Misi una mano sul suo petto e sfoderai un'occhiata di rimprovero. "Ci vediamo dopo, ma tu non esagerare con questa birra. Ok?".
Mi allontanai, sentendolo ridere divertito alle mie spalle.
"Agli ordini, capitano!" esclamò.
Alzai un braccio in risposta, salutandolo con la mano.

"Cos'è, si diverte a fare l'uomo vissuto?" mi chiese Carlotta, non appena gli andai incontro.
Scrutai il cipiglio sulla sua fronte e, se non avessi saputo che a lei piacesse Federico, avrei scambiato la sua irritazione per una cotta.
"Lascialo stare" ammisi, guardandomi intorno.
Mi ricordai il motivo principale per cui fossi a quella festa e mi resi conto che sarebbe stato difficile trovarlo lì, in mezzo a tutta quella gente.
"Cris e Giuls?" domandai, notando l'assenza delle mie amiche.
"Sono andate a prendere da bere. Anzi, andiamo anche noi?".
Seguii Carlotta senza dire nulla e insieme raggiungemmo le nostre amiche.

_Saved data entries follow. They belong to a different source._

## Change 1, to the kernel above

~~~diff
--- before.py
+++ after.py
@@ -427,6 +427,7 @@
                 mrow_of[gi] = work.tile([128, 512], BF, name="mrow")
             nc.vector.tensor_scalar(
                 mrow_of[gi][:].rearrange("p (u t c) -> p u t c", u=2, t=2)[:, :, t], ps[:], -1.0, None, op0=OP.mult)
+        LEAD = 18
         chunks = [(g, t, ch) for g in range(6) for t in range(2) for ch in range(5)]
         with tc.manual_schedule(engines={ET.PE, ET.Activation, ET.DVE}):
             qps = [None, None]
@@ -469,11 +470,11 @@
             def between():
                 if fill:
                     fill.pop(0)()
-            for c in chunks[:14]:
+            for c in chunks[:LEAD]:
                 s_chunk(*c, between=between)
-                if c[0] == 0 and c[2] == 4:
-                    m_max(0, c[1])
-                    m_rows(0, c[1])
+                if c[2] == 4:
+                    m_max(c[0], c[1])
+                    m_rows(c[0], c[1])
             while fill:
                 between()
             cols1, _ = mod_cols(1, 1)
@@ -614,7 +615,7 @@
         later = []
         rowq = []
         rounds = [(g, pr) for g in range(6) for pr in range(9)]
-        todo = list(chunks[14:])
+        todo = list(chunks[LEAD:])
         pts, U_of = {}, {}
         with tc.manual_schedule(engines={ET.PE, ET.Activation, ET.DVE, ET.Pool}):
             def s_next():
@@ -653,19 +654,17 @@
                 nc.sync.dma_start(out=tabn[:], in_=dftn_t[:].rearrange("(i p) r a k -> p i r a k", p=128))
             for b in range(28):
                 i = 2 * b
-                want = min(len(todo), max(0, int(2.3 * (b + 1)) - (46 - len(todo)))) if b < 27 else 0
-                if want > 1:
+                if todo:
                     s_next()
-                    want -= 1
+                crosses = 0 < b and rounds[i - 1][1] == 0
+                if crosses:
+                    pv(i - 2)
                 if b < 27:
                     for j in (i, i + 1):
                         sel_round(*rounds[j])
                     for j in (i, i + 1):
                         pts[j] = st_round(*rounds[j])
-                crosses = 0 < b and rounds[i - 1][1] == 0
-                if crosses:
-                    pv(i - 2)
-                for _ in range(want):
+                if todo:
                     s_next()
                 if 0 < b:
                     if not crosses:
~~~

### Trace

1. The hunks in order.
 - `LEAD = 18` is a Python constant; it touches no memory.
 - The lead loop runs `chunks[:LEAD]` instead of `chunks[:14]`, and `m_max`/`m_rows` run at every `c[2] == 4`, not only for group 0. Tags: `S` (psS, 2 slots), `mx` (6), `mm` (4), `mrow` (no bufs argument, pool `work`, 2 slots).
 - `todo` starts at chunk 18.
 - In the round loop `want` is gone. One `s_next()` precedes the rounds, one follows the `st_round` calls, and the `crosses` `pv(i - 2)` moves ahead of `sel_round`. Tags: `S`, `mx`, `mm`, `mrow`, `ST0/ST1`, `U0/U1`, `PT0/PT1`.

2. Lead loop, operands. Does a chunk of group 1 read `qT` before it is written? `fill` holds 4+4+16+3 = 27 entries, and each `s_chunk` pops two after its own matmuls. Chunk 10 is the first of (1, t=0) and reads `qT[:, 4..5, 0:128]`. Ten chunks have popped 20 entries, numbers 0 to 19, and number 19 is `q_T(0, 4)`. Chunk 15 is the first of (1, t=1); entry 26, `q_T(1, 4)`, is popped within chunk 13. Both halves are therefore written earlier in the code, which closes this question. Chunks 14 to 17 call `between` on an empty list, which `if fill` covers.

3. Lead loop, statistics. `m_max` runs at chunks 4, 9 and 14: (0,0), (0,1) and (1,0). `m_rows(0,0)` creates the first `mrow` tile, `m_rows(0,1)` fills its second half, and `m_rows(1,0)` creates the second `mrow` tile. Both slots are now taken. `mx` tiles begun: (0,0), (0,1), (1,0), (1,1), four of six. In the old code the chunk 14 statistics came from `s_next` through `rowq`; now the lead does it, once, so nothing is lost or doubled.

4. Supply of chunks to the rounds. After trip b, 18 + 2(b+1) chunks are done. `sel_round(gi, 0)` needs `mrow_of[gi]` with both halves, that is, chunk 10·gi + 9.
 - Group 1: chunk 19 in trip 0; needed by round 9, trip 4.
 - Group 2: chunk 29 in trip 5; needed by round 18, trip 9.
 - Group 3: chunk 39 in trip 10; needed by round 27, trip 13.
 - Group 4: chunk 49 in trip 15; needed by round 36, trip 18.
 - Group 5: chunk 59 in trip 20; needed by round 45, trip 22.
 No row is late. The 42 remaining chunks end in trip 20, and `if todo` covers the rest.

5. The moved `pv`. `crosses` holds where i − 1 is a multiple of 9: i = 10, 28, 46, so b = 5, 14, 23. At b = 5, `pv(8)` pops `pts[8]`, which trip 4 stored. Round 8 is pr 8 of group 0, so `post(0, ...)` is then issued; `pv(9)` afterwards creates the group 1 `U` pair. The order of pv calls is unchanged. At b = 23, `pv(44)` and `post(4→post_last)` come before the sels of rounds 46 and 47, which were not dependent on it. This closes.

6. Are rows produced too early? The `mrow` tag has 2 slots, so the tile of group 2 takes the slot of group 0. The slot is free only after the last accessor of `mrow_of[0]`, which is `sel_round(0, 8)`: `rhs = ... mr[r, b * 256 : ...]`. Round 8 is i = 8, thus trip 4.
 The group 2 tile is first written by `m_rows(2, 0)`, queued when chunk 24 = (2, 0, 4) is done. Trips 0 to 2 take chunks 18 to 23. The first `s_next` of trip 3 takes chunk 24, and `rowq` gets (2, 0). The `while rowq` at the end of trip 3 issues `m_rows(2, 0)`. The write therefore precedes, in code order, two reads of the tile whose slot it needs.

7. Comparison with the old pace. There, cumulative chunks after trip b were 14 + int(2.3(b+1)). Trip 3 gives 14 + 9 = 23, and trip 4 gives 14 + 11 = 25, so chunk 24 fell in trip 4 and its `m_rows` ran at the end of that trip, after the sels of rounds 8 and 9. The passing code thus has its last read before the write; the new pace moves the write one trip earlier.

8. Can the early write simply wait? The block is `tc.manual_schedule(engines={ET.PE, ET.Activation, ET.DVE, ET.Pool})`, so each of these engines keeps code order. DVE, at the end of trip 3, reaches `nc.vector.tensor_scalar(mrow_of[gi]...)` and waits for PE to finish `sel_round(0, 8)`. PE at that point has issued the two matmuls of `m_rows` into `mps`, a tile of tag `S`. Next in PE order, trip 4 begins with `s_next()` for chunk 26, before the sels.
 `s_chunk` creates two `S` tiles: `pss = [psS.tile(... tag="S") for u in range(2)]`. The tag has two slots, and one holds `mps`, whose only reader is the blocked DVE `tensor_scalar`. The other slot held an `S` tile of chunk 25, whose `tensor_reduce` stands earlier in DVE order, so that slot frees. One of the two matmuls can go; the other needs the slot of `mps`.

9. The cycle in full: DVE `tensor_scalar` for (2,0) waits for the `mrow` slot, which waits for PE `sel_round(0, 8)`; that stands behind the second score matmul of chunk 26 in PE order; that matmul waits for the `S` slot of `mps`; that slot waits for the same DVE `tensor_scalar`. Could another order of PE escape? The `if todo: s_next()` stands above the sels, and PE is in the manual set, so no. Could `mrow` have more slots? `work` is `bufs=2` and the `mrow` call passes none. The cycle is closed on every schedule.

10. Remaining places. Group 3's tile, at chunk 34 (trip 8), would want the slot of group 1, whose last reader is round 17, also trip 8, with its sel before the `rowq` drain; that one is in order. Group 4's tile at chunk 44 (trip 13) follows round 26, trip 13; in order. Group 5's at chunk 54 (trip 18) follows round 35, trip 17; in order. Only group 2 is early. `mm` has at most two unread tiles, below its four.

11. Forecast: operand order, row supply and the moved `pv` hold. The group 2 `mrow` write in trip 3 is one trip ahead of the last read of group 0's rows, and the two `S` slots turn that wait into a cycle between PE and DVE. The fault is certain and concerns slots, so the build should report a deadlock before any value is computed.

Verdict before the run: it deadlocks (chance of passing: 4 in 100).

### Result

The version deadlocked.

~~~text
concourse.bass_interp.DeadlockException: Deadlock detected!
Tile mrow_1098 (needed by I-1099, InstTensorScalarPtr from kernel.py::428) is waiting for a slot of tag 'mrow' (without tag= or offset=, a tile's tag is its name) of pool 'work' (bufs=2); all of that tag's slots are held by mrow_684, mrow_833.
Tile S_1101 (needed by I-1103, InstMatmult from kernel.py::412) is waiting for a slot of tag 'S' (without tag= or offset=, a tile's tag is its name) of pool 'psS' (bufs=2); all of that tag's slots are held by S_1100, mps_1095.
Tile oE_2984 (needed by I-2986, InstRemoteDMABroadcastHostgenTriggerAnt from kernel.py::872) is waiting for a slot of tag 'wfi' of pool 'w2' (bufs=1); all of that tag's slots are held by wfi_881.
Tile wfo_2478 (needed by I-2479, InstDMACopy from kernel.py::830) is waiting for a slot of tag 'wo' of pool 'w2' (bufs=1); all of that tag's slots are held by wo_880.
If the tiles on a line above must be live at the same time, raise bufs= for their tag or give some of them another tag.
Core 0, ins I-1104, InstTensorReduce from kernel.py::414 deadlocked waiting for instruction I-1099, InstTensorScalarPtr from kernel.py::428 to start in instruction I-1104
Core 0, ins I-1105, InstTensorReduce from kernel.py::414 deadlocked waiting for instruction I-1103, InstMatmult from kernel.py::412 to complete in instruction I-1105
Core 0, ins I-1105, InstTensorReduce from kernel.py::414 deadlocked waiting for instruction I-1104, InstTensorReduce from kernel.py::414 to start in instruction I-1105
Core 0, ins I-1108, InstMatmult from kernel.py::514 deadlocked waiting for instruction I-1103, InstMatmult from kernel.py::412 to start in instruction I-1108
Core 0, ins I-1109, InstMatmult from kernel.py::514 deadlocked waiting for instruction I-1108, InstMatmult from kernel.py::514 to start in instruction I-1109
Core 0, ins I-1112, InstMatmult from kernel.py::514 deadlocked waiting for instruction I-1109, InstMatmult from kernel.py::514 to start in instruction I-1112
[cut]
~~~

Il piano bar e il tavolo che avevano allestito contava più alcolici di quanto potesse offrire un locale intero e pensai che ci dovessero essere anche dei maggiorenni per procurarsi tutte quelle bevande.
Riuscii ad individuare della coca cola e mi accontentai di quella. Tutto quell'alcool mi faceva venire il voltastomaco.
Anche le mie amiche furono del mio avviso e ci perdemmo in chiacchiere e risate, scrutando divertite i presenti alla festa. Ci dilettava commentare gli abiti succinti delle altre ragazze, il modo in cui alcune coppie finivano ad amoreggiare in modo esplicito sui divanetti della stanza.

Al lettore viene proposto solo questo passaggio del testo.